Weeksville Houses in Brooklyn

Weeksville Houses in Brooklyn; (c) Soul Of America

Brooklyn & Queens History

Brooklyn was one of the original six towns of Kings County, when the county/town system was established in 1683. Later, Brooklyn usurped the county to become the City of Brooklyn in 1834. Reportedly 36 million, or one out of seven Americans, trace their roots to Brooklyn. African Americans, beginning as servants and freemen, came to settle primarily in Brooklyn.

The Weeksville Houses, four frame cottages, was formerly the site of a community formed in the early 1800’s by freed blacks in Brooklyn.
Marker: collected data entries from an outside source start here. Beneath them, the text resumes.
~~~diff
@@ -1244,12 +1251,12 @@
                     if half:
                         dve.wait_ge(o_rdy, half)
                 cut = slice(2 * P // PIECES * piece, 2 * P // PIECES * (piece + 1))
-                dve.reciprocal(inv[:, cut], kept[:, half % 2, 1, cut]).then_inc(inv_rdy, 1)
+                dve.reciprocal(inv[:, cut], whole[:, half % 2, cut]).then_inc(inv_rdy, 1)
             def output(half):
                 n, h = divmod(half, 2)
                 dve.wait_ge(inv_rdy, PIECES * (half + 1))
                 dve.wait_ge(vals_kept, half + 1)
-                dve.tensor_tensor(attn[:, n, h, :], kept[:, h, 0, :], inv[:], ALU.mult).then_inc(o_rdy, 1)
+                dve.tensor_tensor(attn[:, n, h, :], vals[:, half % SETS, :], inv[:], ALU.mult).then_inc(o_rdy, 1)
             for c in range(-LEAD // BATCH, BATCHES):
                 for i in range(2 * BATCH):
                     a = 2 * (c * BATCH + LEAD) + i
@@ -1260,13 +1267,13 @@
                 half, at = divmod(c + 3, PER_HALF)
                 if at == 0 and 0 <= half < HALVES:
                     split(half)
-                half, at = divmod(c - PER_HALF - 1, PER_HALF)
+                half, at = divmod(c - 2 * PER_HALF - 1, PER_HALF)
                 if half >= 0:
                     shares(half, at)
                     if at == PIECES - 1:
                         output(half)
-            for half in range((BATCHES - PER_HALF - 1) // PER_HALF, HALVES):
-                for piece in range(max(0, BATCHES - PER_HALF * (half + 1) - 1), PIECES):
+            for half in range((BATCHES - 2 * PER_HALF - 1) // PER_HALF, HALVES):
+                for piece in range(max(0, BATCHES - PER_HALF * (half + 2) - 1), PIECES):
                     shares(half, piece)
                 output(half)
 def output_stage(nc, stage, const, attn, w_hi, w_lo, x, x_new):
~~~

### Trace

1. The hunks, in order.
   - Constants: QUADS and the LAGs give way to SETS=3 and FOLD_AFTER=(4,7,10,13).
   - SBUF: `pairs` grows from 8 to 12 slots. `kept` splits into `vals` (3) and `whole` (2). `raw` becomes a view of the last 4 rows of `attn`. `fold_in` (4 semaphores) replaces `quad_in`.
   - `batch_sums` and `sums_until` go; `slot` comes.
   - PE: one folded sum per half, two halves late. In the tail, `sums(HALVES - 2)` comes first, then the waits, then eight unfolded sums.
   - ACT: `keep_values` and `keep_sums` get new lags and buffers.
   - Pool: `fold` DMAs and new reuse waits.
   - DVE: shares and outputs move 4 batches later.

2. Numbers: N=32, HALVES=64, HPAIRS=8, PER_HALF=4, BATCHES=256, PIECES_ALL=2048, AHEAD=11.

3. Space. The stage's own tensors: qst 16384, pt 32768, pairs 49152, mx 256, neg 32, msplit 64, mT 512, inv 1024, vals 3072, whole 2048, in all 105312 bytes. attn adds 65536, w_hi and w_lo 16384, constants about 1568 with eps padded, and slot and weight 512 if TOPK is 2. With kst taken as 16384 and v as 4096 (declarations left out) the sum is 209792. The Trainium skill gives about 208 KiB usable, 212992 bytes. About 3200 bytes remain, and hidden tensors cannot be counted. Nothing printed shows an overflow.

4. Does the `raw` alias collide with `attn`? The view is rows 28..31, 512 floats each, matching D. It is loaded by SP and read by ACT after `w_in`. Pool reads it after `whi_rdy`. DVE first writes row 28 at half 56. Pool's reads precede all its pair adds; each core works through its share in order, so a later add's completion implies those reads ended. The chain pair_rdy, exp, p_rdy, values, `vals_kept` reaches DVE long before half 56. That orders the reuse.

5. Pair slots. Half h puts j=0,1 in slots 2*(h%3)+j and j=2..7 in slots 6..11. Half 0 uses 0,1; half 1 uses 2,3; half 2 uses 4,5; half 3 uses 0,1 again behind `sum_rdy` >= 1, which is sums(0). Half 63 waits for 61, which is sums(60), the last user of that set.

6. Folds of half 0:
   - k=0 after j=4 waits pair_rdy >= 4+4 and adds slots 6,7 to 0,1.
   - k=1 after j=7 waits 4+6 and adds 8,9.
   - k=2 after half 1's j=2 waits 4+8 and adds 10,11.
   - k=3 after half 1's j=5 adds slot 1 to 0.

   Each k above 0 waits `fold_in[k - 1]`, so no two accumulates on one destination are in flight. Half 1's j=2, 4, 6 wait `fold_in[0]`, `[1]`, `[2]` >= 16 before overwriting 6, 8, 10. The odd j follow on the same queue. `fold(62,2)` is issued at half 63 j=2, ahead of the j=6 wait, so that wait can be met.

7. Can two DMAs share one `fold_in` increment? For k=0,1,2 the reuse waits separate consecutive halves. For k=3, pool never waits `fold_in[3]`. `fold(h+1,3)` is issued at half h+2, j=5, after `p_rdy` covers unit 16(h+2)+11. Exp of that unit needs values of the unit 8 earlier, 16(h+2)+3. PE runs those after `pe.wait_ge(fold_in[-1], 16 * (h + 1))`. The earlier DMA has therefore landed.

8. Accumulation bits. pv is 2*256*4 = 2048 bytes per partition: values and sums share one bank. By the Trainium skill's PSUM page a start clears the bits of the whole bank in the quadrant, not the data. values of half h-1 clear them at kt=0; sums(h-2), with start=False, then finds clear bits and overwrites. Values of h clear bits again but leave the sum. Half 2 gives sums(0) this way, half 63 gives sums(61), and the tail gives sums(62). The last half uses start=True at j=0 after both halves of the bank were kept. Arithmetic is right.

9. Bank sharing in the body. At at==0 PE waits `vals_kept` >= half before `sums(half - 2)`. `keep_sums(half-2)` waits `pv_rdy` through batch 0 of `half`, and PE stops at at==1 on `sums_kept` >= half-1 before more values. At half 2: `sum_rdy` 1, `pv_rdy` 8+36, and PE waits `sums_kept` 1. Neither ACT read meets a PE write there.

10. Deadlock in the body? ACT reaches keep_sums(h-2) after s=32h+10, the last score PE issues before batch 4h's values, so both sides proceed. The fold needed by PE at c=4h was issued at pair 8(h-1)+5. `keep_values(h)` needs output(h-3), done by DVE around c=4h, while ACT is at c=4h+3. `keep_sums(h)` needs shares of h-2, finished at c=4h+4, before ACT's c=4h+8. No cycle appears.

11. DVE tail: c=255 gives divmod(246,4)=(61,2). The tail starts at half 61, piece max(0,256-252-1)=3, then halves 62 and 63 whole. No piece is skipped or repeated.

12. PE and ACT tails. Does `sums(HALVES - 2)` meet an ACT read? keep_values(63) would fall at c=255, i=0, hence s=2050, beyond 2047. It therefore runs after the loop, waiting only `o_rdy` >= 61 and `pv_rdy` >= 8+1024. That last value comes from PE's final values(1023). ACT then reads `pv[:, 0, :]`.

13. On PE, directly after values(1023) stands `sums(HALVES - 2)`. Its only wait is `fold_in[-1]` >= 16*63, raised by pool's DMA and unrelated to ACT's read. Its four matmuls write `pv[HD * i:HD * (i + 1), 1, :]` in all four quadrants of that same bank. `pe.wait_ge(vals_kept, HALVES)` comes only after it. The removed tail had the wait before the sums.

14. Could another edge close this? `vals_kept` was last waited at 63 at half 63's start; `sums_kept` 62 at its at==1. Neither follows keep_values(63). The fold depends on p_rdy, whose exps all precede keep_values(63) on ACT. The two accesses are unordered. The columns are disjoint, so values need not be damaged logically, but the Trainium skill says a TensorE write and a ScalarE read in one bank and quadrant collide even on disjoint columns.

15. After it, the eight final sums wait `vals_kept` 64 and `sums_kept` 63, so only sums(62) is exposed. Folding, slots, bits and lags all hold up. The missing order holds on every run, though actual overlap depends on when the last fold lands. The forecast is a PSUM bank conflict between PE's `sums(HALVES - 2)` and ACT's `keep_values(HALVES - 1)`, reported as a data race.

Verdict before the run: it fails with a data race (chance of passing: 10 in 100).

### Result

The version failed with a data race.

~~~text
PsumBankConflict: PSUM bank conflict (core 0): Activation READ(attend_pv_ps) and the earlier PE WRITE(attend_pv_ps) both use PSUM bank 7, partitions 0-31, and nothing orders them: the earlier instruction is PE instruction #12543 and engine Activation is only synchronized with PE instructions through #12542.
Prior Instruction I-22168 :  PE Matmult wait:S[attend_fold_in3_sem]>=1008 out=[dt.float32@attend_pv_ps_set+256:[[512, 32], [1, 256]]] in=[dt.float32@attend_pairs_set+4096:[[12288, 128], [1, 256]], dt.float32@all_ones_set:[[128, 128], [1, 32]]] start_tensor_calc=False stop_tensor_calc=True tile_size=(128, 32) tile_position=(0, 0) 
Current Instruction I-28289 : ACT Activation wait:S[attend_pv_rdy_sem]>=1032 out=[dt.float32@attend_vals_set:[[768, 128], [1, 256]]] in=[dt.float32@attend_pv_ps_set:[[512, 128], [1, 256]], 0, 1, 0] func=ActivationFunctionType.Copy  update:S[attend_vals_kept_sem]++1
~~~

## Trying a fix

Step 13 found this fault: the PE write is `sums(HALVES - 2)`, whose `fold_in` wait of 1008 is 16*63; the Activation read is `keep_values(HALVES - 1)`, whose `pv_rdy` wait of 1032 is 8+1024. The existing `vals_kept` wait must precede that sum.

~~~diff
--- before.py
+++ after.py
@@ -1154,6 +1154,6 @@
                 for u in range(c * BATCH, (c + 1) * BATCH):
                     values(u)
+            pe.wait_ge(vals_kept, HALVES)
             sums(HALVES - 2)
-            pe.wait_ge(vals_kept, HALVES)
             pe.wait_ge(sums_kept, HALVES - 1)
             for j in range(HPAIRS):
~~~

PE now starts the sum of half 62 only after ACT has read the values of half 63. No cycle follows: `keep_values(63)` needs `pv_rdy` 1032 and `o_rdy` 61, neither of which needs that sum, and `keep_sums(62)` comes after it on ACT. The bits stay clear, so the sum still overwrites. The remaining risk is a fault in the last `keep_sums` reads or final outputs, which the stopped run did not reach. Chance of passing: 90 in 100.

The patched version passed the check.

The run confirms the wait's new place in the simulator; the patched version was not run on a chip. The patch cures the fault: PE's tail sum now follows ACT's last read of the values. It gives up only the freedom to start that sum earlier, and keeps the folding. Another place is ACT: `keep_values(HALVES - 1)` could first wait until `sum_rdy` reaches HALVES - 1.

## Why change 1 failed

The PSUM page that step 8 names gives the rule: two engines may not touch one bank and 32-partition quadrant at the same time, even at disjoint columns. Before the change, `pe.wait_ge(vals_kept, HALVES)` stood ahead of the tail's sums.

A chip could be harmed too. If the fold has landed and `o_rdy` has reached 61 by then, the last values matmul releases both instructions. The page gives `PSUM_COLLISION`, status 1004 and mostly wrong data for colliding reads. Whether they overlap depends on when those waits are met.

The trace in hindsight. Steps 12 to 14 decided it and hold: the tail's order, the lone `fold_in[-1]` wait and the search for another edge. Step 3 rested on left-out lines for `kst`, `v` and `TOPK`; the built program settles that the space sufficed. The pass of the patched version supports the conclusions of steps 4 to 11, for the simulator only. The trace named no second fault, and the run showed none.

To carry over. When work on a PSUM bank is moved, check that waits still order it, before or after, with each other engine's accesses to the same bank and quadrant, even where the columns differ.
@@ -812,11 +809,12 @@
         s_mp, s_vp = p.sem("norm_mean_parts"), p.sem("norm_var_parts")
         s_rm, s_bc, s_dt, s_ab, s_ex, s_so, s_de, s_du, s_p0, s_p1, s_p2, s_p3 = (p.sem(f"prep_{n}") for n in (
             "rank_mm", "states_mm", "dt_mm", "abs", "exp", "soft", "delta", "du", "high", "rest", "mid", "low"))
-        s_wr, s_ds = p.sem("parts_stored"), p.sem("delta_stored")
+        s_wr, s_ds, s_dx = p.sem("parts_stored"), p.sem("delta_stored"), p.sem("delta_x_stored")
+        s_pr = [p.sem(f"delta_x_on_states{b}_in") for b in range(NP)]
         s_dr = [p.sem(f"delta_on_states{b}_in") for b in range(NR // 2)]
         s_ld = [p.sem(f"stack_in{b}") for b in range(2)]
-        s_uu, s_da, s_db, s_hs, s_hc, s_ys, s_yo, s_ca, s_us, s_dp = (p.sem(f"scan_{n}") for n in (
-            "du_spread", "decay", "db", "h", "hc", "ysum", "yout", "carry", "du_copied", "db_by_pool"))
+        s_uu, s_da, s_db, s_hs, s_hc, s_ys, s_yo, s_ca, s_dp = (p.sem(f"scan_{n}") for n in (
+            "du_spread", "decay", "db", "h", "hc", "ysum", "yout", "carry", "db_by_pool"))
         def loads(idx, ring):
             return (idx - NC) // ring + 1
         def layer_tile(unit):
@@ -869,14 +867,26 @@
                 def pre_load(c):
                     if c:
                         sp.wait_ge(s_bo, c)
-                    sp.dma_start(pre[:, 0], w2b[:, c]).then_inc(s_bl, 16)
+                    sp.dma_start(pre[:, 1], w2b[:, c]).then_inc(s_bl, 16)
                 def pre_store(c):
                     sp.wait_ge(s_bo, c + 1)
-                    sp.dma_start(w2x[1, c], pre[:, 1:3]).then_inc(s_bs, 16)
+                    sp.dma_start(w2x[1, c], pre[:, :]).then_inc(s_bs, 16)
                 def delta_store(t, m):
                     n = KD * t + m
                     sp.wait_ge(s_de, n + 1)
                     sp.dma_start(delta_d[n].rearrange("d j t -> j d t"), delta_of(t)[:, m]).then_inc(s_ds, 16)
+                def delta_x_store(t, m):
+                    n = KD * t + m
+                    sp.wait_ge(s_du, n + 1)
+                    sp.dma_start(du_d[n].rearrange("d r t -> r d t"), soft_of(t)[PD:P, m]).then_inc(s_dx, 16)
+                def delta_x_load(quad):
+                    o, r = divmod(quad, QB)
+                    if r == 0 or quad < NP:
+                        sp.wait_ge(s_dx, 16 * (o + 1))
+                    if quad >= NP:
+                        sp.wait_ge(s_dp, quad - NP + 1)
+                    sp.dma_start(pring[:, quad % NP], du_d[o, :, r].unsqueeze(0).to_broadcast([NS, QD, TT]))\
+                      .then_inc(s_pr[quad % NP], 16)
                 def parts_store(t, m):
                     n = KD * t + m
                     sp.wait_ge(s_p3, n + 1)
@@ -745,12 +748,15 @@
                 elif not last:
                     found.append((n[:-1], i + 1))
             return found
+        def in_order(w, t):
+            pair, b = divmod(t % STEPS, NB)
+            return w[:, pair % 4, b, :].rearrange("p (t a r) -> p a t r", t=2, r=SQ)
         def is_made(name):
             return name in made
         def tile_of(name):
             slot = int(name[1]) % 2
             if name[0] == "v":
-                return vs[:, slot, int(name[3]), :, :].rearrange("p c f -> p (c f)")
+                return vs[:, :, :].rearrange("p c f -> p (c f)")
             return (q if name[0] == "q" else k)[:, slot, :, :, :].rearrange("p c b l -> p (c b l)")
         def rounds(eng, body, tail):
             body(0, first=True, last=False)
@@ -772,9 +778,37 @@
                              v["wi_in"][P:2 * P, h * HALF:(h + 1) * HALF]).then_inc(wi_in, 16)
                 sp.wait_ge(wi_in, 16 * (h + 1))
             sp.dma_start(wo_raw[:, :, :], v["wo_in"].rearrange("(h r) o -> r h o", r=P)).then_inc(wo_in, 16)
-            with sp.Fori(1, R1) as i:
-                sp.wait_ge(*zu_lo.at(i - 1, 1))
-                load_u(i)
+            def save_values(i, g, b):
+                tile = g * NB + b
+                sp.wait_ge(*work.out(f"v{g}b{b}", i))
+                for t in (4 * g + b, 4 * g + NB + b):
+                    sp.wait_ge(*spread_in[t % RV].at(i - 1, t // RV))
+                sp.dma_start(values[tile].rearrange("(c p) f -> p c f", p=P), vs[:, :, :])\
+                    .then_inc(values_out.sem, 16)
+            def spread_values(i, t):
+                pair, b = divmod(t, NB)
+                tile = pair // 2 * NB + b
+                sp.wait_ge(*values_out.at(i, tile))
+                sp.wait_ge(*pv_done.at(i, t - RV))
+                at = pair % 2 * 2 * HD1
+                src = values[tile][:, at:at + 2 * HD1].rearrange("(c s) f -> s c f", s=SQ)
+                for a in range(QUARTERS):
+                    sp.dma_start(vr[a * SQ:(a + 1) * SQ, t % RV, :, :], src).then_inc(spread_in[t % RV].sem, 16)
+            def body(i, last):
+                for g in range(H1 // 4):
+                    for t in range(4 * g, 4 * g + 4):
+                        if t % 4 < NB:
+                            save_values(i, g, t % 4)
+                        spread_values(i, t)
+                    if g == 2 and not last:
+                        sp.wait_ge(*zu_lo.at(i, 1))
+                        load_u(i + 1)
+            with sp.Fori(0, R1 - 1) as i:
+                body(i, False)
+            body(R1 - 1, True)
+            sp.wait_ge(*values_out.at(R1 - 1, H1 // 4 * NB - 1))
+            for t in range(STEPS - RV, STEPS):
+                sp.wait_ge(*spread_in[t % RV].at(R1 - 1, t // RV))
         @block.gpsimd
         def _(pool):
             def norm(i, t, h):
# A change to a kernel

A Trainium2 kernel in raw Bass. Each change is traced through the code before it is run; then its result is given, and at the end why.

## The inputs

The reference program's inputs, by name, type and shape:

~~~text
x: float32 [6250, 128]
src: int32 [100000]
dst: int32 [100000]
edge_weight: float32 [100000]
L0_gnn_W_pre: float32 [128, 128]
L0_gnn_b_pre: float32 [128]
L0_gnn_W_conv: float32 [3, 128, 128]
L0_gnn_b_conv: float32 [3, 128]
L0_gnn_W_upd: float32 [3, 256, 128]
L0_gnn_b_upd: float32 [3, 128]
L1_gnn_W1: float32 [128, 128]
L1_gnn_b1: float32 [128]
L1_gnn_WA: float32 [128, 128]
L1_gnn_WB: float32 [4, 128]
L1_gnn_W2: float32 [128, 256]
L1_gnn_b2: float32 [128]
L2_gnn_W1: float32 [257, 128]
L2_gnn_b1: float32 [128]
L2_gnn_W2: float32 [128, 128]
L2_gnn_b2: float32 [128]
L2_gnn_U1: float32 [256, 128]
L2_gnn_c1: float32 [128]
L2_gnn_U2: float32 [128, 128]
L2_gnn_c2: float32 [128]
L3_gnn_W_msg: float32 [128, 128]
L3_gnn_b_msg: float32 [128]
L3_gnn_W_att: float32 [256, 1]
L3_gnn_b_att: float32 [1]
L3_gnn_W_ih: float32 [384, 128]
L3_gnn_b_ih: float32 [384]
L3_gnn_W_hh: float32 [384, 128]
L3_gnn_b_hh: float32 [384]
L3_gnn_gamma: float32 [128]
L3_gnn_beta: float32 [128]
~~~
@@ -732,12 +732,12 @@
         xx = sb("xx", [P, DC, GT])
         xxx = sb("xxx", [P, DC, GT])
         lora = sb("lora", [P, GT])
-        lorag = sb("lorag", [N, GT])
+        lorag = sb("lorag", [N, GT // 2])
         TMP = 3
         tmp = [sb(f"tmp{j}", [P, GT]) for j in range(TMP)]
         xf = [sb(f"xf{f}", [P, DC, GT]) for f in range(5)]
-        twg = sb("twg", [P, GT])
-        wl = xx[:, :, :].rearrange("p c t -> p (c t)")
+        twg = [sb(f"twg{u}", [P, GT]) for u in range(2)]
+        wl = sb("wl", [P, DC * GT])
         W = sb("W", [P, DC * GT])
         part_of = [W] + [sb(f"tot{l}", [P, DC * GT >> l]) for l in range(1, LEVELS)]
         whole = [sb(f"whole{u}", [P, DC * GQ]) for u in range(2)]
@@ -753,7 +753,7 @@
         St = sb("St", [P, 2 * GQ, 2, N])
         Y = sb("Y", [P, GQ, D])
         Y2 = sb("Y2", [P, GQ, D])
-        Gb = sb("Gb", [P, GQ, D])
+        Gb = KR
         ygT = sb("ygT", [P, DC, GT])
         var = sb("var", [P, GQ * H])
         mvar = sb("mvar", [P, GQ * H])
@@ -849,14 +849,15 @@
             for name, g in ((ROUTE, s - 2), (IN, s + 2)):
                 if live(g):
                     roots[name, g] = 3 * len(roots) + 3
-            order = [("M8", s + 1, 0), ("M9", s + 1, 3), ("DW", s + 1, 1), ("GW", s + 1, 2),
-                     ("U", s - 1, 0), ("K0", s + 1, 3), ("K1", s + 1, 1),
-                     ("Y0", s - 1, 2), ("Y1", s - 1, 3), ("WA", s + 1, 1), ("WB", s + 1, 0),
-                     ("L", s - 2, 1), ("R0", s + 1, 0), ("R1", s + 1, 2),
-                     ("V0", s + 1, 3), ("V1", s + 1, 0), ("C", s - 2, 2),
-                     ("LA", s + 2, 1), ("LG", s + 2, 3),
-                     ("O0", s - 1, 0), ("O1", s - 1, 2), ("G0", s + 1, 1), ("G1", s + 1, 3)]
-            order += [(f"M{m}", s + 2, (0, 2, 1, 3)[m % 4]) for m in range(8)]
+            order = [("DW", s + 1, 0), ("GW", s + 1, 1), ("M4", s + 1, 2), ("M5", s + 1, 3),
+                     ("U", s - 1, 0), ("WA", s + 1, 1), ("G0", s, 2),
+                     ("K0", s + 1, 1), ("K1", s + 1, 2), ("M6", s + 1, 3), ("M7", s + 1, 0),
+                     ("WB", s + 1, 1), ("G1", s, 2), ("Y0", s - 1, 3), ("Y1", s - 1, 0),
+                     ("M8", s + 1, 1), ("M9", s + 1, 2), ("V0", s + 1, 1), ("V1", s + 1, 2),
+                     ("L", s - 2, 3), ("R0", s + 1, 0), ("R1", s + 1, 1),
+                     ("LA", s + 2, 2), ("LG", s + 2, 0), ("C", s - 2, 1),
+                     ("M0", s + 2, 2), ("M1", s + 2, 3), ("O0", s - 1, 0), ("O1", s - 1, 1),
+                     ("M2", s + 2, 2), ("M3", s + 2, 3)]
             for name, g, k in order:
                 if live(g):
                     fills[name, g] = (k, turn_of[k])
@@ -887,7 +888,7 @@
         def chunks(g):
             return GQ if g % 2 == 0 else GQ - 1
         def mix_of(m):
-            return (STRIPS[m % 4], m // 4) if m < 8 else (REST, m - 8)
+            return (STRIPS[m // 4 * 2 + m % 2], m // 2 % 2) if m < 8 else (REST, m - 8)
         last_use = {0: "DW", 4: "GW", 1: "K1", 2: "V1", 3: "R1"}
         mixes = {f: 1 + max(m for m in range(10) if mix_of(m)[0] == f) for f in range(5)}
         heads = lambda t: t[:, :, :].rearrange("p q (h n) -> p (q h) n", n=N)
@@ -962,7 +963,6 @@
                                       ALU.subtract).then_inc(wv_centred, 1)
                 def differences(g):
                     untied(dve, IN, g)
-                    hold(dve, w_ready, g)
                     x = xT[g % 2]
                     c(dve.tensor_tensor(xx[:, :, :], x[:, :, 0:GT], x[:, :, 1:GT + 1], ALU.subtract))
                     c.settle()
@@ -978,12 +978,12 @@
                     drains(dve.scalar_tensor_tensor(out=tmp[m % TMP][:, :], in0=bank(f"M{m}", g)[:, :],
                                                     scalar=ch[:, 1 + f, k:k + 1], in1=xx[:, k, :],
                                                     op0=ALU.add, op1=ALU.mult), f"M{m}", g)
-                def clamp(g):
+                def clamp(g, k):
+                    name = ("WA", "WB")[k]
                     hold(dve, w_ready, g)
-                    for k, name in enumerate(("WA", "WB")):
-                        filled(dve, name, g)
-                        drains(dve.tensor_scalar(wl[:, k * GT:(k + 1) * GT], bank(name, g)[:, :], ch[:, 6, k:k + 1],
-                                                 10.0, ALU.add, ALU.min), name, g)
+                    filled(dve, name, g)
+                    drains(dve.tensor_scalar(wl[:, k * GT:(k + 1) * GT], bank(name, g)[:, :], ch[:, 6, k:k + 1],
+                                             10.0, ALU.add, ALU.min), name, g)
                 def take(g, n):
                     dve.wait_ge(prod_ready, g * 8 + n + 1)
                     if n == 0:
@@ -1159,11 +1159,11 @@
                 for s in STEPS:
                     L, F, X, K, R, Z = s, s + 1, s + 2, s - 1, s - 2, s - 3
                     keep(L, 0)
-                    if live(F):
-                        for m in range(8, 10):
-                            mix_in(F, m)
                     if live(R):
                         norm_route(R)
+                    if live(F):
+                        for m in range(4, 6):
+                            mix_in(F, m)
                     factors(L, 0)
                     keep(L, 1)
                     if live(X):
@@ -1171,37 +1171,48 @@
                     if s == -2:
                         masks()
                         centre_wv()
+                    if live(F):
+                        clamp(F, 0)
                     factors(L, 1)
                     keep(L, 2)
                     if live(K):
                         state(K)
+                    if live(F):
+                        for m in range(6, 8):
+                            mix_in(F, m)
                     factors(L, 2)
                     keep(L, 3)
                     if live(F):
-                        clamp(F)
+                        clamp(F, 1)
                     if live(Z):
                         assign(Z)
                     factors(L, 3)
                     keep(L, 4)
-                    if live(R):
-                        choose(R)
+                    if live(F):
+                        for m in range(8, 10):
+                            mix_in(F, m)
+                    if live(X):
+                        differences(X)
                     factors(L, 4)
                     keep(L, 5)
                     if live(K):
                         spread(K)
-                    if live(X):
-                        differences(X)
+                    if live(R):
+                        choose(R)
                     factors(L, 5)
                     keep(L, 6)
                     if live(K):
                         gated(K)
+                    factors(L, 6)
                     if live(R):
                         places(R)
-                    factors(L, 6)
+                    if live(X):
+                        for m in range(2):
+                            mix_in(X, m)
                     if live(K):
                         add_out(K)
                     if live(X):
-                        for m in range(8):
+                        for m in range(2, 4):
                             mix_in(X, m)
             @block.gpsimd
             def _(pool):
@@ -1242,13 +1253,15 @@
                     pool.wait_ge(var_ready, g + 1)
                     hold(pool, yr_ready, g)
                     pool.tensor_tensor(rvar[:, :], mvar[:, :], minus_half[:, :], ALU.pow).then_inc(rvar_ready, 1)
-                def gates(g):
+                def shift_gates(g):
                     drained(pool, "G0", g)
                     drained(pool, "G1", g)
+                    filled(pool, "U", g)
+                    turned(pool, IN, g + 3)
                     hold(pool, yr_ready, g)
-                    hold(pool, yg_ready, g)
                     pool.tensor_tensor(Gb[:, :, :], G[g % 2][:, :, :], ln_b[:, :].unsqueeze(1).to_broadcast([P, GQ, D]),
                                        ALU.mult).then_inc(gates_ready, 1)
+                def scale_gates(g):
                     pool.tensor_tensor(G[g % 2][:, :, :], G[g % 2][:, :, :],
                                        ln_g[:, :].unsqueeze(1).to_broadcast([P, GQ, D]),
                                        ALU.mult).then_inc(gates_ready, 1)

Weeksville, named after a free black man from Virginia named James Weeks, was settled in 1827 shortly after slavery was abolished in NY state. Now home to a museum, some of these homes are listed on the National Register of Historic Places. Weeksville Historical Society has renovated some remaining of an alley near Schenectedy Avenue and Atlantic Avenue near East New York Avenue.

This community of freemen and the churches they formed helped downtown Brooklyn become regarded as the “Grand Central Terminal” of the Underground Railroad. You can trace the railroad into the basement of the Lafayette Avenue Presbyterian Church in the Fort Greene neighborhood. It is a hallowed place where Harriet Tubman made many stops. After the Civil War Brooklyn’s growth was slightly slower than Manhattan, until the Brooklyn Bridge opened in 1883.

Brooklyn grew to become America’s fourth largest city, were it not annexed into New York City in 1898. Brooklyn and Queens seemed to mosey along as suburbs, waiting for the subway, bridge or tunnel expansion from Manhattan. In the 1910s and 20s Harlem stole all the headlines with its cultural renaissance and homes for African American celebrities.

One landmark event that helped Brooklyn emerge from Manhattan’s shadow was Jackie Robinson integrating the Brooklyn Dodgers and Major League Baseball in 1947. Black folks made sure there were no empty seats in the house as the nation listened by radio and some began watching on TV. When Jackie had a good game, the party was on!

Queens, settled in the same year and short for Queens County, is the largest of of the 5 New York City boroughs. Within Queens, Jamaica is home to large African-American and Caribbean populations along with St. Albans, Queens Village, Cambria Heights, Springfield Gardens, Rosedale, Laurelton and Briarwood districts.

Another landmark event helped Queens emerge from the long shadow of Manhattan — the 1964-65 World’s Fair. The world attended. Coincident with the fair, African Americans began breaking the bonds of Jim Crow Apartheid in employment and housing. Many of them, dissatisfied at being redlined to live in Bedford-Stuyvesant, Crown Heights and Flatbush, moved to other communities in Brooklyn and Queens as their expanding budgets would allow. Some of those communities resisted harshly. The riots of the 1960s increased tensions. African American communities have set up shop in Jamaica and St. Albans, Queens.